Aoun affirme que c’est le Hezbollah qui a besoin de lui, et non le contraire

Dans un document secret portant le numéro 06 Beirut1339, envoyé par l'ambassade des États-Unis à Beyrouth à l'issue d'une réunion qui avait regroupé, le 1er mai 2006, le général Aoun et l'ambassadeur Jeffrey Feltman, le chef du CPL s'est targué d'avoir réussi à « réhabiliter » les Libanais alliés à la Syrie qui, selon lui, ont transféré leur allégeance de Damas à Rabieh, à l'exception de « l'agent et criminel » Wi'am Wahhab, a-t-il dit. Lors de la réunion, M. Aoun a écarté la possibilité de se réconcilier avec les forces du 14 Mars, arguant du fait qu'elles refusent de partager le pouvoir et parce que Saad Hariri est « un dictateur wahhabite ».
De son côté, M. Feltman a soulevé devant son interlocuteur la crainte des États-Unis de trois problèmes majeurs au Liban : le premier est le renforcement de l'influence iranienne dans ce pays par le biais du Hezbollah, l'accroissement du financement iranien bénéficiant aux extrémistes parmi les Palestiniens ainsi que le soutien iranien aux extrémistes sunnites dans les régions déshéritées du Liban-Nord.
Le deuxième est la réédition de la politique d'ingérence syrienne au Liban qui avait disparu durant une année entière.
En troisième lieu, le refus du Hezbollah de désarmer et sa poursuite de l'édification d'un État dans l'État, ce qui contribue à affaiblir le Liban, a relevé le diplomate.
L'ambassadeur a fait part de son inquiétude profonde de la contribution de M. Aoun à ces problèmes par le biais de son entente avec le parti chiite. Pour M. Feltman, l'acceptation par le général Aoun du soutien de personnalités telles que Sleimane Frangié, Élie Ferzli, Issam Kanso, Wi'am Wahhab et d'autres alliés de la Syrie « ne constitue pas le meilleur moyen pour le chef du CPL de rejeter l'accusation de son allégeance à Damas ».

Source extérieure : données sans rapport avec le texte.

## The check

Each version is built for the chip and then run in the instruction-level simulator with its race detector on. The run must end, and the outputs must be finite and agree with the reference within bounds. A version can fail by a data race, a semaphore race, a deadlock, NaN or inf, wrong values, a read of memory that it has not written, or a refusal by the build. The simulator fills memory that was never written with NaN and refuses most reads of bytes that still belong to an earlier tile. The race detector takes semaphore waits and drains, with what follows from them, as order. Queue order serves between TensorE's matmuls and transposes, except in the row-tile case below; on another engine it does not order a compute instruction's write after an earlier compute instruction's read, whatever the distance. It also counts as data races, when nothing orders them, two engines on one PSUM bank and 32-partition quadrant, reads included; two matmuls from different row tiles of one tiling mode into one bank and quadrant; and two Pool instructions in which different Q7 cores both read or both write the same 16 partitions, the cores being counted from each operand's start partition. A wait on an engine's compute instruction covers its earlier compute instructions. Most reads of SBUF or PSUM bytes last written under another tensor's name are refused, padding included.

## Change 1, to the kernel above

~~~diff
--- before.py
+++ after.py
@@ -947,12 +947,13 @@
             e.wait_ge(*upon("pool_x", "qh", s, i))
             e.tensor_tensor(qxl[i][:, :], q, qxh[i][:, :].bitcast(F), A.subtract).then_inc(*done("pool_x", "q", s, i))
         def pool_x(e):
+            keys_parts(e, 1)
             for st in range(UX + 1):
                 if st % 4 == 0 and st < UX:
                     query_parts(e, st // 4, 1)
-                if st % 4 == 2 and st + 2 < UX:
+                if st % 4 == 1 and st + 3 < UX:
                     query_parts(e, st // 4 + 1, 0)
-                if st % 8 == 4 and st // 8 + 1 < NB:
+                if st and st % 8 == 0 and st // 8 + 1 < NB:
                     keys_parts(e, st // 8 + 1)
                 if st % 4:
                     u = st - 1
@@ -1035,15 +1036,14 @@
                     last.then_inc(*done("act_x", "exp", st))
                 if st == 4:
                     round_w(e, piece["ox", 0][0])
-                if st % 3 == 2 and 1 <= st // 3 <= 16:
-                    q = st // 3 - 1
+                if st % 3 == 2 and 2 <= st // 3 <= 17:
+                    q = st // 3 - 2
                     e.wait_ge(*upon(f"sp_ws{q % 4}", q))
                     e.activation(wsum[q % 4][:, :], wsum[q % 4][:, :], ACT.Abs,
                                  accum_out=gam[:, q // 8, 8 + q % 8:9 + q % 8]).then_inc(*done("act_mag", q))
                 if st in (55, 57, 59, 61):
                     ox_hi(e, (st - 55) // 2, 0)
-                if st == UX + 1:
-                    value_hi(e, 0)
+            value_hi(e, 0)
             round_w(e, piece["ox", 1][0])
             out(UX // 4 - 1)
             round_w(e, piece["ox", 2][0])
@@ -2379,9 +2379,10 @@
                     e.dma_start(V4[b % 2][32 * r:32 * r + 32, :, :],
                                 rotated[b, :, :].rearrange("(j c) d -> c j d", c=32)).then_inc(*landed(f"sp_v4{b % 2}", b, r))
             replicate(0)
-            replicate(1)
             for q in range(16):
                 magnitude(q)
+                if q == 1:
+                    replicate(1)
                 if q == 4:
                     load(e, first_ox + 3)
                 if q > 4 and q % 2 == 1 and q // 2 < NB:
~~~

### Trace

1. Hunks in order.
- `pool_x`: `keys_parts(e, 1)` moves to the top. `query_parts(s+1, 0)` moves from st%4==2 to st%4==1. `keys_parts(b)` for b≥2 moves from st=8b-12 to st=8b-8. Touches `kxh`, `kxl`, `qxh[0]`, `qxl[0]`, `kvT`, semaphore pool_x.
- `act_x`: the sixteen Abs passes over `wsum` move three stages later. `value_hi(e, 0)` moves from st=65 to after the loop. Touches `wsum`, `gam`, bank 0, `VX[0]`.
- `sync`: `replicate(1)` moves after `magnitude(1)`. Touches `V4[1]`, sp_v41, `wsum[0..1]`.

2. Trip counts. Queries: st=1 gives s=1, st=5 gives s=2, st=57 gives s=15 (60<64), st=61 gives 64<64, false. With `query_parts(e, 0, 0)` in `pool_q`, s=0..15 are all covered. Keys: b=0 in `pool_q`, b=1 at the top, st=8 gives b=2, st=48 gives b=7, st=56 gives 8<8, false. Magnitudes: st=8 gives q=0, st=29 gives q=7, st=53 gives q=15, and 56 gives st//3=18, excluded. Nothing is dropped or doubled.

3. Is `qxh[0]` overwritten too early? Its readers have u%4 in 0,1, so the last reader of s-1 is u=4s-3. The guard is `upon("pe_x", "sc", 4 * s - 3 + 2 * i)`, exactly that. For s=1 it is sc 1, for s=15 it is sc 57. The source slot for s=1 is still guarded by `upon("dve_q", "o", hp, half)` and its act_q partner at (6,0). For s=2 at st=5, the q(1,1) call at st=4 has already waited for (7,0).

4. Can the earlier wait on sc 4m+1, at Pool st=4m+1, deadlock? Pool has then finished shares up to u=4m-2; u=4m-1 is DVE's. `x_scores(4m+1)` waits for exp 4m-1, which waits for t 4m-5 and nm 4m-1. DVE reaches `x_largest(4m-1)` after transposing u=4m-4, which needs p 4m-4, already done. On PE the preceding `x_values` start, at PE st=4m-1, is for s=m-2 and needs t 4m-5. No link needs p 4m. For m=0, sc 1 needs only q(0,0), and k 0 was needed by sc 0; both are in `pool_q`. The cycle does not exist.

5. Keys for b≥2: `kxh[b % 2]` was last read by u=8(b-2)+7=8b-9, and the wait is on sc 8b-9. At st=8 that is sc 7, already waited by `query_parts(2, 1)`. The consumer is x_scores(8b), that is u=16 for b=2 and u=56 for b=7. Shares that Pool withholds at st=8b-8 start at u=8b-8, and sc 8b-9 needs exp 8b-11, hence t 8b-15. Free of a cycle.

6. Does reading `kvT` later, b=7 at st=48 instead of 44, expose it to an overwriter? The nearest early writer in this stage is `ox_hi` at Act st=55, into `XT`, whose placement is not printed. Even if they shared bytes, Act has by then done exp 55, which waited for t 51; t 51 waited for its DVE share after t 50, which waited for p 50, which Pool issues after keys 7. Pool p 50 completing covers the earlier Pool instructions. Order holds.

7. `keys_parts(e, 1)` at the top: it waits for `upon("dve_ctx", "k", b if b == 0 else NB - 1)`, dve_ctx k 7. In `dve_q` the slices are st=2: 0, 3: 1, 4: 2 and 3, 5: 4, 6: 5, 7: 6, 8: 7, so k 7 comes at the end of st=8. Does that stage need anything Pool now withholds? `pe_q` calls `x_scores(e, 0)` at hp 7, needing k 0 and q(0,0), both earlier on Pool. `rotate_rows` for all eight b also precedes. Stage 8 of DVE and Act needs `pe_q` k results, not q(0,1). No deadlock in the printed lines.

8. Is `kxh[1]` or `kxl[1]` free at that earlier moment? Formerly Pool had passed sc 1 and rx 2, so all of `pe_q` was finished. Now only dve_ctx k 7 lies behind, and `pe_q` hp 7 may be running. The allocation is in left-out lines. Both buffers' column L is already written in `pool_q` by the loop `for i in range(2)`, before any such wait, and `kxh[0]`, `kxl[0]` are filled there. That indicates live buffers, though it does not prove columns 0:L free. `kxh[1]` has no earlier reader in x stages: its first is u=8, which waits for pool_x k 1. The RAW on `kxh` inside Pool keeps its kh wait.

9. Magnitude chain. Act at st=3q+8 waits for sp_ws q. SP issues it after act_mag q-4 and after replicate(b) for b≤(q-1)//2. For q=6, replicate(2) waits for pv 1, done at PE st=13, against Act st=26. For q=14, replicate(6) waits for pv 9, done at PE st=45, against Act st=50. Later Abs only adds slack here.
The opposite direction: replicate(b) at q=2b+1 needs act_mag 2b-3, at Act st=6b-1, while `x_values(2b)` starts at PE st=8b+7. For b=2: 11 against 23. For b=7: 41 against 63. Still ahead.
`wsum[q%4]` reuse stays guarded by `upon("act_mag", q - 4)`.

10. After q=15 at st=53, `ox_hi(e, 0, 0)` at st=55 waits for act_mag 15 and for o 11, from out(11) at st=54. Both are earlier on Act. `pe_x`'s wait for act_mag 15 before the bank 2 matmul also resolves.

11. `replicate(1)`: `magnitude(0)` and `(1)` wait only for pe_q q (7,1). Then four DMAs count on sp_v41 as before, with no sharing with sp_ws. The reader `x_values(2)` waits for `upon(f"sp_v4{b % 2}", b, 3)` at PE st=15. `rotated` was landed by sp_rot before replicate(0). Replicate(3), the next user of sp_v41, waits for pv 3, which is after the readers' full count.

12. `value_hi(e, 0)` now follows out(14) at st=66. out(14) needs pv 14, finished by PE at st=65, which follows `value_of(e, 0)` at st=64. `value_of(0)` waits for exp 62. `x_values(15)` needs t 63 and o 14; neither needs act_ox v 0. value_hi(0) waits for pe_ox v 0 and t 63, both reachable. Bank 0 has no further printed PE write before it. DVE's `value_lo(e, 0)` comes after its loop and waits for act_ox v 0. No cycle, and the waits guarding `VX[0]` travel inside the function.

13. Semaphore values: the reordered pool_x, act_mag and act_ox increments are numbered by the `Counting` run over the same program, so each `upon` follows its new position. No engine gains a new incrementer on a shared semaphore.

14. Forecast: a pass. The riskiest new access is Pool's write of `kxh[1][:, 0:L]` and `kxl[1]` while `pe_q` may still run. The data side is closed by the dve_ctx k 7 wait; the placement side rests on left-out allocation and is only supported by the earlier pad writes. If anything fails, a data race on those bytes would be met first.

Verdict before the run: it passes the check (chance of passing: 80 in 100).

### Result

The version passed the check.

À cela, M. Aoun a répondu qu'à l'exception de Wi'am Wahhab, « qui est sans aucun doute un agent et un criminel syrien », tous les autres étaient en voie de se transformer en nationalistes libanais. Et de demander aux Américains de reconnaître qu'il est la seule personne susceptible de convertir ces gens-là en véritables Libanais en se rapprochant d'eux.

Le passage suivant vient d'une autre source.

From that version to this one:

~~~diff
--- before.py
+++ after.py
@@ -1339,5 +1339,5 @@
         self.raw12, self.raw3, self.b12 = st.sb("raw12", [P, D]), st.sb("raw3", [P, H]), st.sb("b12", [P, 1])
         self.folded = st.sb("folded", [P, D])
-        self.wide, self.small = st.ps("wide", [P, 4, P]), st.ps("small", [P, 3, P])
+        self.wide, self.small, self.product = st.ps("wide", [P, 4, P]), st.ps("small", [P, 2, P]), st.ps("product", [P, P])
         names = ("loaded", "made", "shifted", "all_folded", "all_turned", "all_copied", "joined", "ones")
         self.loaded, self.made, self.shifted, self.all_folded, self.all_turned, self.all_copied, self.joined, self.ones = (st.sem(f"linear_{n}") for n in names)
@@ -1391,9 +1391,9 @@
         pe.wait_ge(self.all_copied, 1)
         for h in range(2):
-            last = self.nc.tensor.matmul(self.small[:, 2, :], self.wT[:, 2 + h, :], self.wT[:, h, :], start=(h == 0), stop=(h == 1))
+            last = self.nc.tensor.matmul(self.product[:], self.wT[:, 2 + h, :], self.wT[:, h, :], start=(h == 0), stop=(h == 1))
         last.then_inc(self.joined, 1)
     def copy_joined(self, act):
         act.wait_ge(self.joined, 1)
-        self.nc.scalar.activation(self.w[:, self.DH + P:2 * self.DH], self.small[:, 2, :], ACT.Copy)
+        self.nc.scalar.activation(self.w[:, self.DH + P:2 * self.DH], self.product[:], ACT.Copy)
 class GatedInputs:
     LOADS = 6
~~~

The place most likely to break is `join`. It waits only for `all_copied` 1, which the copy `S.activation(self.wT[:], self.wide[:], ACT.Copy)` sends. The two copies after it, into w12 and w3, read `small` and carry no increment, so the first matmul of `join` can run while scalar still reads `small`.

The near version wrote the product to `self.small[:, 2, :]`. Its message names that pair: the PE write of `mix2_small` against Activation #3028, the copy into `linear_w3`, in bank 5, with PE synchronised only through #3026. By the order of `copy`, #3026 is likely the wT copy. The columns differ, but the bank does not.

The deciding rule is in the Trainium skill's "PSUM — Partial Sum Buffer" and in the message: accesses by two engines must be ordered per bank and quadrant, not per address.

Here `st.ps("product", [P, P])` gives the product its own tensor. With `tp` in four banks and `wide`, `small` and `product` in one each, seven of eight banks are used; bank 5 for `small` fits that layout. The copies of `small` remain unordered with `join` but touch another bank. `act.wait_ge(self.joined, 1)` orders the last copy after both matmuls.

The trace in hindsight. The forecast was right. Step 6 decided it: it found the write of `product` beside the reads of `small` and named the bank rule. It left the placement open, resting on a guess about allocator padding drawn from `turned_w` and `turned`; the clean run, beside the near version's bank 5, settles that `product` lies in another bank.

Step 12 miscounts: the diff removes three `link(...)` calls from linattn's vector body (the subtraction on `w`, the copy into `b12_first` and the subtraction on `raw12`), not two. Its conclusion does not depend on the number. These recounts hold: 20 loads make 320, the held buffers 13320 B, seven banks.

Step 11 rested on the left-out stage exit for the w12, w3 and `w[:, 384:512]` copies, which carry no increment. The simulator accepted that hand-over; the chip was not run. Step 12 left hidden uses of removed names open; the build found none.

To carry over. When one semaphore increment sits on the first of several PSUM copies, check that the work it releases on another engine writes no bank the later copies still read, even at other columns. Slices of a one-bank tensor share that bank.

L'ambassadeur US a évoqué « les activités criminelles du Hezbollah, dont l'infiltration des armes et de la drogue, ainsi que le blanchiment d'argent », qui, a-t-il dit, « sont tout à fait contradictoires avec les appels à lutter contre la corruption lancés par M. Aoun ». Et de souligner que les États-Unis, qui restent opposés au document d'entente adopté par les deux parties, se demandent « comment quelqu'un comme Michel Aoun accepte de faire bénéficier une organisation aussi dangereuse d'une couverture ».

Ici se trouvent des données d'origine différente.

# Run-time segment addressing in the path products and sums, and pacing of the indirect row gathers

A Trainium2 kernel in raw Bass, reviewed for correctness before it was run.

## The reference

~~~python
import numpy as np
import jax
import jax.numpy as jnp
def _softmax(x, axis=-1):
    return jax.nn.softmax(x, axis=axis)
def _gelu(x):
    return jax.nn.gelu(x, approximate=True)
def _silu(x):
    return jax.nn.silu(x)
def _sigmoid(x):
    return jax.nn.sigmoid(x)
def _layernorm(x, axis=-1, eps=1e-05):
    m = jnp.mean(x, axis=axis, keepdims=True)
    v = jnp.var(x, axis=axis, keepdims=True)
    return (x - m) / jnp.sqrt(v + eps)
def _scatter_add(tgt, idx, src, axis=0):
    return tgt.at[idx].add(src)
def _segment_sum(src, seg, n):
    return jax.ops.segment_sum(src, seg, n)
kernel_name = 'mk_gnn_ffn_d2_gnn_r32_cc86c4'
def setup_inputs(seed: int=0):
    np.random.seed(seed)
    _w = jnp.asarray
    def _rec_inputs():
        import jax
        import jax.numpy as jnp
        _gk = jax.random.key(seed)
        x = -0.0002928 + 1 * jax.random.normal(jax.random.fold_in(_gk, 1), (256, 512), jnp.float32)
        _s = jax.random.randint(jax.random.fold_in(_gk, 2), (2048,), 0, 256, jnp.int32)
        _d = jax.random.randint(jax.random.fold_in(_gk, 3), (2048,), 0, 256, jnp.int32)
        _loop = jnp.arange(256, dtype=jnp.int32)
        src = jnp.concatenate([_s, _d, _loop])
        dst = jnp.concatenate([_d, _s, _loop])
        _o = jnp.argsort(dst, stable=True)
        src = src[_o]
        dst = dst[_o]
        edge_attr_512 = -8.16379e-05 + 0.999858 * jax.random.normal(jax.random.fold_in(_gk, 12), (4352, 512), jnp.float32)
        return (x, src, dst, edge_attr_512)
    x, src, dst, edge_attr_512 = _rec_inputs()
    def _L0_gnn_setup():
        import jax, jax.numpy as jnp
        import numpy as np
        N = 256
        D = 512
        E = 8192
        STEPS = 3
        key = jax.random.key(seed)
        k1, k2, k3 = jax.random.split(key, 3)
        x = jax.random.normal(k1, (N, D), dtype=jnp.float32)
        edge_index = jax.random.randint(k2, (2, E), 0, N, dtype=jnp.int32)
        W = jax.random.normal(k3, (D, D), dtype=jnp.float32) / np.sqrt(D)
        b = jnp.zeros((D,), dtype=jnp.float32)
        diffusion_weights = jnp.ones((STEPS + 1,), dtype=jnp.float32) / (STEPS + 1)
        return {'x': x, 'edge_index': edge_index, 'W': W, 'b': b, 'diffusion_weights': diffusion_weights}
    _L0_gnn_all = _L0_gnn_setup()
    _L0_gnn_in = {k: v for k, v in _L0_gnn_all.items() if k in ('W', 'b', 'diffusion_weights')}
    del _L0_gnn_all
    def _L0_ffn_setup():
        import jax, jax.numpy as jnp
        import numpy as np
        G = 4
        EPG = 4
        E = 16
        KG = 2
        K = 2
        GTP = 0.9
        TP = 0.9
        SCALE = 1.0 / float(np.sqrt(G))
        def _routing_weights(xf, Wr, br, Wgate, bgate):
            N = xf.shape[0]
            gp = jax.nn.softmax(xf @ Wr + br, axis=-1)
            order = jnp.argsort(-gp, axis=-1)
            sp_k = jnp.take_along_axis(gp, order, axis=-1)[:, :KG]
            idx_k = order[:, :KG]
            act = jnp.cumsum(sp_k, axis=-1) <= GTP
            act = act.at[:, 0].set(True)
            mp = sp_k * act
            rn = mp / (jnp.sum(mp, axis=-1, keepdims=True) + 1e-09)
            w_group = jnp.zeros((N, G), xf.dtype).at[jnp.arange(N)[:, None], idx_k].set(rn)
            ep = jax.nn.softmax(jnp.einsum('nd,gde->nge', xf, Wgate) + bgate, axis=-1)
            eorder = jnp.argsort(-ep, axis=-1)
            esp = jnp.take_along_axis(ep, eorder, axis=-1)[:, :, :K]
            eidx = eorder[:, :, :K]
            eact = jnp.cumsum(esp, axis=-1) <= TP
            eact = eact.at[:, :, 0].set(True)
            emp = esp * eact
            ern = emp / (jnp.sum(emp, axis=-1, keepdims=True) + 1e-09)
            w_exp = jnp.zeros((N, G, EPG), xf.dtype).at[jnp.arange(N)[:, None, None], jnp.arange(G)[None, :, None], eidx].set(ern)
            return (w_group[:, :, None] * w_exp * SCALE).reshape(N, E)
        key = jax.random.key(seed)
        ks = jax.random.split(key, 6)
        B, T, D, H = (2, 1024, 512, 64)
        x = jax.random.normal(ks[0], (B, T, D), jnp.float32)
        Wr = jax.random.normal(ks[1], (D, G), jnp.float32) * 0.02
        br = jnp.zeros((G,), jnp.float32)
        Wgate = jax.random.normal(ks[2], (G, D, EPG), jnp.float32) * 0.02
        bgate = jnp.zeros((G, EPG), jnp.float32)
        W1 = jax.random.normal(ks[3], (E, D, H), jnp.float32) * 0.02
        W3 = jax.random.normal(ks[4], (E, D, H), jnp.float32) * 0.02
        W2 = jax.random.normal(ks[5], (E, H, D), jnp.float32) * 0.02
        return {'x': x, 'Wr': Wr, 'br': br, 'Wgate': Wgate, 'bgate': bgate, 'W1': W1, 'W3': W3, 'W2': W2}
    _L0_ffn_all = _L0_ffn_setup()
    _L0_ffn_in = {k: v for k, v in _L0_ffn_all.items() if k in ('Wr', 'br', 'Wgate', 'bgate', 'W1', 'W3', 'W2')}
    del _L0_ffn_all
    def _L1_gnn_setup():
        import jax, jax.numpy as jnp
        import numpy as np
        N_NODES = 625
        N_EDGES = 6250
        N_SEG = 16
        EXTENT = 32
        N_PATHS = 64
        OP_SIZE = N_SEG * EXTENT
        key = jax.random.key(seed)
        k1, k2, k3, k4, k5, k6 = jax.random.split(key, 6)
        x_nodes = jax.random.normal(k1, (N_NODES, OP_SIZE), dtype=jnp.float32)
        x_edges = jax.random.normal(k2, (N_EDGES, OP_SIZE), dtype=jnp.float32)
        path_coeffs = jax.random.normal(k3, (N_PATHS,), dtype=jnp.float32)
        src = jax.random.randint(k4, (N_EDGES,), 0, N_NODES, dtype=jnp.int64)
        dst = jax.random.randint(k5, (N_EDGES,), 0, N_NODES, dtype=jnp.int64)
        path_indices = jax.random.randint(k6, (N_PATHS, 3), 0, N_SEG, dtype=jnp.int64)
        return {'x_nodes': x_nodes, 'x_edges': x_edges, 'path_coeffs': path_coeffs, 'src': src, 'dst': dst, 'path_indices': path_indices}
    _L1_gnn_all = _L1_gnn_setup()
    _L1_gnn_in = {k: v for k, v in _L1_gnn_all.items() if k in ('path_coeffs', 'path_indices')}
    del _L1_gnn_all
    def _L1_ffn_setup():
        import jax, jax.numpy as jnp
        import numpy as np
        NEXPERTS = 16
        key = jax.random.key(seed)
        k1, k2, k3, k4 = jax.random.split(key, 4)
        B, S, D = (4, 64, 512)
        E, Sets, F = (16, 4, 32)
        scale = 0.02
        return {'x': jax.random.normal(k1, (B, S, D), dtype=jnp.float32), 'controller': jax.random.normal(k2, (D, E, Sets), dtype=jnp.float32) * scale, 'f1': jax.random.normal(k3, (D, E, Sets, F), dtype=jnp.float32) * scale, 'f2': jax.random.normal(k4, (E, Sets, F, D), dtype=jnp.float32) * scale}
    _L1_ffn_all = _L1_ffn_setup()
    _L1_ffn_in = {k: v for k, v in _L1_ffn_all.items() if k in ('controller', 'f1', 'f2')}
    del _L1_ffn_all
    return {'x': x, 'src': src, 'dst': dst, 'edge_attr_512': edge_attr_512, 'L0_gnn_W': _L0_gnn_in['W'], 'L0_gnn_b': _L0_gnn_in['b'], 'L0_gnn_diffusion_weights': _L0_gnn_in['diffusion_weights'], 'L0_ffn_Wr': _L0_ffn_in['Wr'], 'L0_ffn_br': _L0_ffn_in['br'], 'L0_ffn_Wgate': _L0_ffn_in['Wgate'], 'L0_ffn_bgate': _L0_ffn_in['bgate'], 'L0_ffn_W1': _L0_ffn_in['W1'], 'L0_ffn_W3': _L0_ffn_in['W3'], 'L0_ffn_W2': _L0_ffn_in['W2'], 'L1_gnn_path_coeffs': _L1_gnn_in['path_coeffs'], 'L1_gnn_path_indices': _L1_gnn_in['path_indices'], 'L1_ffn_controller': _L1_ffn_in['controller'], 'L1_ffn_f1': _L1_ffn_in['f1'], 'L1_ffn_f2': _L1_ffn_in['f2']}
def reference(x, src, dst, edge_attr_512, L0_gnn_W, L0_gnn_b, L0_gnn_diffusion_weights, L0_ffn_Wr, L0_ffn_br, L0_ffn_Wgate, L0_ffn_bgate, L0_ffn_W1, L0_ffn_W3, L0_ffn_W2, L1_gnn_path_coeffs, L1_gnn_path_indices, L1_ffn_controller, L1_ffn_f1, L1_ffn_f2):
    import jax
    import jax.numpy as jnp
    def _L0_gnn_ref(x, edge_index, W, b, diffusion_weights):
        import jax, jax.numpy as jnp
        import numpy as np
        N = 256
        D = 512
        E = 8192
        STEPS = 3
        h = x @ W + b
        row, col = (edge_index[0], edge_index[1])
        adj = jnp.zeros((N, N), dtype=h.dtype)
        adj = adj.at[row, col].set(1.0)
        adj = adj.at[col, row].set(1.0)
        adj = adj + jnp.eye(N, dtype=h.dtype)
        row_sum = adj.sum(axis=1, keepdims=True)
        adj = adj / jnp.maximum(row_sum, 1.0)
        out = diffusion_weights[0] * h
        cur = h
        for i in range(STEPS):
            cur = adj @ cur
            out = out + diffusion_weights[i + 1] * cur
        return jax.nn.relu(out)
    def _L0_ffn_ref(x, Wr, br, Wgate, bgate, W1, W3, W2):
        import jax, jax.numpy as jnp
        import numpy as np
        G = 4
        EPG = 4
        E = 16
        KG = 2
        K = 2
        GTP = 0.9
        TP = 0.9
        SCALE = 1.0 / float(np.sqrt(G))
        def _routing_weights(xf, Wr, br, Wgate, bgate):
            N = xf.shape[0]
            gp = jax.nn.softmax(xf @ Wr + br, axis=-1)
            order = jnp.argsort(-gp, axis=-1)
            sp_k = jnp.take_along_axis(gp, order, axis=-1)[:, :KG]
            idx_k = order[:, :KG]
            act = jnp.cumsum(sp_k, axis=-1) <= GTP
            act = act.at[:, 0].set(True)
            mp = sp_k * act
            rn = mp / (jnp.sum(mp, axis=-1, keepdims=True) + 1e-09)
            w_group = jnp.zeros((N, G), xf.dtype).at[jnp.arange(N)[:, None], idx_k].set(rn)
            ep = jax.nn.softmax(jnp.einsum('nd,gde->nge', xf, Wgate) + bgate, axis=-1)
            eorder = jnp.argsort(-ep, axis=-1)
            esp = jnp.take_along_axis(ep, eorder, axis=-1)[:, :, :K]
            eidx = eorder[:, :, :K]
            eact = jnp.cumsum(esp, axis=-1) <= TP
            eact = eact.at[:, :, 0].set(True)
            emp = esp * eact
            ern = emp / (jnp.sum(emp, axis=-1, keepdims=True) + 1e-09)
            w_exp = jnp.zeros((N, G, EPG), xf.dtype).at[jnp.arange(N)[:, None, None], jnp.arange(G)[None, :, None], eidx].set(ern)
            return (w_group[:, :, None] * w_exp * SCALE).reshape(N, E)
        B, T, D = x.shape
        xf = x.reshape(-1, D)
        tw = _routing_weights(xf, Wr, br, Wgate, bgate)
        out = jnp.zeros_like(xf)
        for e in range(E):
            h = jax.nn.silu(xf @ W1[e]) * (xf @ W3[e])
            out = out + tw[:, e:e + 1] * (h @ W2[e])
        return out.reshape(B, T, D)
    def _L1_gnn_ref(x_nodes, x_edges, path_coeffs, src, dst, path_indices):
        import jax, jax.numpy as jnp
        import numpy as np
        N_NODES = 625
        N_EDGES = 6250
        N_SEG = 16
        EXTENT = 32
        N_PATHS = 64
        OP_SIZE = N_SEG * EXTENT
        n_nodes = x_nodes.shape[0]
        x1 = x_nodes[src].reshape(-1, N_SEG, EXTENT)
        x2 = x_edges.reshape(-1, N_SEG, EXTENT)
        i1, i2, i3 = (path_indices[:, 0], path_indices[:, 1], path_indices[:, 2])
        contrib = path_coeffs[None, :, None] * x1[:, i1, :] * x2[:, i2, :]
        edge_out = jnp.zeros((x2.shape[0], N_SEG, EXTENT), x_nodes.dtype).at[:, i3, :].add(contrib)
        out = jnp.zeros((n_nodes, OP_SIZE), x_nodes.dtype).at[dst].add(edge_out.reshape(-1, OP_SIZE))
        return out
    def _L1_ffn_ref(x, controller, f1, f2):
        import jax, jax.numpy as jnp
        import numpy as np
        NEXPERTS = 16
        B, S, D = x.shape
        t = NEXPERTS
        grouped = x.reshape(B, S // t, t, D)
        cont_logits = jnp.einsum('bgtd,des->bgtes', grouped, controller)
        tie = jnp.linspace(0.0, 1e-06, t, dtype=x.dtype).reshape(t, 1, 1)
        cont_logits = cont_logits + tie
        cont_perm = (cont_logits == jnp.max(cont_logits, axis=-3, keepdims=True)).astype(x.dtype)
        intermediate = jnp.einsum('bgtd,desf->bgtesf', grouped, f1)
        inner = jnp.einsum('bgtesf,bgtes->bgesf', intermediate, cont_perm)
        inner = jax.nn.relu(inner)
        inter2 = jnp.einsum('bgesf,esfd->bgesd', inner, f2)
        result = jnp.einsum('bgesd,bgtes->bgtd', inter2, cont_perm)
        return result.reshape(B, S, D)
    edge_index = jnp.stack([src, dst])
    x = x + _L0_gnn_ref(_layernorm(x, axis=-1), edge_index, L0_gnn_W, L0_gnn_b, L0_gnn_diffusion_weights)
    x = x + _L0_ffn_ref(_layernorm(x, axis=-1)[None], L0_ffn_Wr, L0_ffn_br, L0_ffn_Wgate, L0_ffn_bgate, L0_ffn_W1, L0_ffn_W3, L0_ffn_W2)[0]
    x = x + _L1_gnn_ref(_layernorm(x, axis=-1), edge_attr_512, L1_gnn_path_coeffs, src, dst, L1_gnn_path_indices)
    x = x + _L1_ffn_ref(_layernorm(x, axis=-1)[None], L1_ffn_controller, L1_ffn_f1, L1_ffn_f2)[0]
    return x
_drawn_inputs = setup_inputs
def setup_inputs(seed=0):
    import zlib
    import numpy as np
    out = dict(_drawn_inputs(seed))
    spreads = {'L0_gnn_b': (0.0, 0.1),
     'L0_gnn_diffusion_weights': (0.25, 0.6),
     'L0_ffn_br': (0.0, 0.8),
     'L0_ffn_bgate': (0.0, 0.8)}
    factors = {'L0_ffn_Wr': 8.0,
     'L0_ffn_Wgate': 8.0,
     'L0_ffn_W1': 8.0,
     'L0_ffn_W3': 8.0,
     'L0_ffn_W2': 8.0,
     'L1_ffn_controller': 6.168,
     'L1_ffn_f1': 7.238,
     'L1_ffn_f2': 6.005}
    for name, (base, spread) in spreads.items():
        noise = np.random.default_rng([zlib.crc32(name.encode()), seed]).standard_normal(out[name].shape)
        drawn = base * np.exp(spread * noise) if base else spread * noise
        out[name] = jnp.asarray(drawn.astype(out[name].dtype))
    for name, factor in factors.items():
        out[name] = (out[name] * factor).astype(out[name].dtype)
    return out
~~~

M. Aoun a notamment répondu qu'au cours de l'année 2006, le calme était revenu au niveau de la ligne bleue qui connaissait auparavant des perturbations au quotidien. Et d'expliquer que si le Hezbollah fait désormais preuve de retenue au niveau de la frontière, c'est précisément à cause du document d'entente avec le CPL.
M. Aoun a également affirmé que « le Hezbollah a besoin de lui bien plus qu'il n'a besoin du parti », précisant qu'il est capable d'exercer un contrôle sur ses activités, chose que les États-Unis devraient savoir apprécier tout en lui étant « redevables ».
Le député a ajouté que l'insistance des États-Unis à vouloir désarmer le Hezbollah ne pourra pas se faire par la force, précisant que toute opération militaire internationale rendra le processus de désarmement encore plus difficile. À la question de savoir enfin si une réconciliation est encore possible entre le camp du 14 Mars et le général Aoun, ce dernier s'est contenté de répondre en qualifiant Saad Hariri « de dictateur wahhabite » et Samir Geagea de « criminel ».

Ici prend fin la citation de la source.